COVID-19 has opened a window of opportunity for practitioners in education. It encouraged lecturers and teachers to utilize video conferencing technologies and other electronic learning resources to continue providing their educational services. COVID-19's social distancing measures have inevitably led them to experiment with software like Zoom and Microsoft Teams, among others, and to engage with students, in real time. This contribution suggests that the use of synchronous video conferencing could continue in the foreseeable future as they can easily be used in blended learning approaches, in a post COVID-19 context.

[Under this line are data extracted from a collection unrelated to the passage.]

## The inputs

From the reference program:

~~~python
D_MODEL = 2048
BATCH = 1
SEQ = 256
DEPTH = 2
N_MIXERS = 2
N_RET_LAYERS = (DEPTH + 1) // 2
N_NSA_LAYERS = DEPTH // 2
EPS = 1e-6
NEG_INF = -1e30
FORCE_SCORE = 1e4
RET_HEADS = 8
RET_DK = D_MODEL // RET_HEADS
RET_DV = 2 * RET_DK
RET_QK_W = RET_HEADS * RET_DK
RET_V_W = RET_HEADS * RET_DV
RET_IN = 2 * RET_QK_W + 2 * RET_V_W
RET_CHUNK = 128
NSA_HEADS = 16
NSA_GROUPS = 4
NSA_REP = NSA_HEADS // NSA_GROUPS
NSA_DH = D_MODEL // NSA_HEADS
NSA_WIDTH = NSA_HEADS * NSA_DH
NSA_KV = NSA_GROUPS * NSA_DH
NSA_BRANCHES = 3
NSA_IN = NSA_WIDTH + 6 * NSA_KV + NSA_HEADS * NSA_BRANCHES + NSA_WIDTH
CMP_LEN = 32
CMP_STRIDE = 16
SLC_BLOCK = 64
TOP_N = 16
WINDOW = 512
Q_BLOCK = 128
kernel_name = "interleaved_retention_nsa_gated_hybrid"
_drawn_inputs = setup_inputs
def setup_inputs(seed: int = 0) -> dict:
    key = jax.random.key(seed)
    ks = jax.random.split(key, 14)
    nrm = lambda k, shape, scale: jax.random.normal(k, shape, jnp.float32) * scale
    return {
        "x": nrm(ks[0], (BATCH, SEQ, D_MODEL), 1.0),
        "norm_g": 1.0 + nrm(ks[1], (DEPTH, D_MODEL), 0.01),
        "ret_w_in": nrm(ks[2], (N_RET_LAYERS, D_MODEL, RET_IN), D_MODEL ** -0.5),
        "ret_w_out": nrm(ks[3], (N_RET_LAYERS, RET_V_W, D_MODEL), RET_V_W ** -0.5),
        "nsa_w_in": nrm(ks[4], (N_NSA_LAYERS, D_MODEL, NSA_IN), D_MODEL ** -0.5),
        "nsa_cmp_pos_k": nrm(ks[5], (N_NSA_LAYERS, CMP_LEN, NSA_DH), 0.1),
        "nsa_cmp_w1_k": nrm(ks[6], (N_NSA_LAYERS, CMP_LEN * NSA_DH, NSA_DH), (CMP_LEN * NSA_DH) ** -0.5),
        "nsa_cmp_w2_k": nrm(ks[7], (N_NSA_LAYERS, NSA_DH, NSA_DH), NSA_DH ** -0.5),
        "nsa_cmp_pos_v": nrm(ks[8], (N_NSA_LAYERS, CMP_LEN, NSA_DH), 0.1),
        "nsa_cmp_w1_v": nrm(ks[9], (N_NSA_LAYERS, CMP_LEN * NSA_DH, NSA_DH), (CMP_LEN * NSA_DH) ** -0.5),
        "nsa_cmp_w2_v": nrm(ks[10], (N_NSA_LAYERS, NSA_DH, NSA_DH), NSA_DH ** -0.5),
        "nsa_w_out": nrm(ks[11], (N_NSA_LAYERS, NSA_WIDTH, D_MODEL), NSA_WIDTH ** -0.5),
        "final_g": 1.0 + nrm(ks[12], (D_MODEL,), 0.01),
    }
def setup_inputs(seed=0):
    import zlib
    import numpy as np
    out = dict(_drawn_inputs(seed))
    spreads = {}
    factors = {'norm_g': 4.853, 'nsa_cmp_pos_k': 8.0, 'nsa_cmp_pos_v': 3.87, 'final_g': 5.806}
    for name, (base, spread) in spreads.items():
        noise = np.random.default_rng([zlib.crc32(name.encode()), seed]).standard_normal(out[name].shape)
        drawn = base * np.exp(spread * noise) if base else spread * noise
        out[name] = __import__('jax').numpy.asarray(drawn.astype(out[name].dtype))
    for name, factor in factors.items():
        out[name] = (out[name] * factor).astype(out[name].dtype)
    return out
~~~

Research limitations and future research directions

An SEM-PLS analysis was used to validate the constructs that were employed in this contribution's research model. Further research can use other samples, methodologies, and analytical techniques to explore the students' utilitarian motivations to use video conferencing technologies in education. Future studies may consider alternative technology adoption models that were mentioned in this paper including TRA [43], TAM [20,21], TAM2 [45,46], TAM3 [47,48], TPB [44], the Motivational Model (MM) [22], Combined TAM and TPB (C-TAM-TPB) [49], the Model of PC Utilization (MPCU) [50], Innovation Diffusion Theory (IDT) [51,52], and the Social Cognitive Theory (SCT) [53,54], among others Perhaps, they may use the same constructs and their corresponding items that were used in this research, to better understand the students' perceptions, attitudes and intentions toward using interactive media in other settings. They could also explore the effects of moderating demographic variables including age, gender and experience, among others, on their research models.

Author contributions

Mark Anthony Camilleri prepared the theoretical contribution as well as in the analyses of the results. Adriana Caterina Camilleri also contributed to the theoretical aspect of this contribution, in the data gathering processes as well as in the conclusions' sections.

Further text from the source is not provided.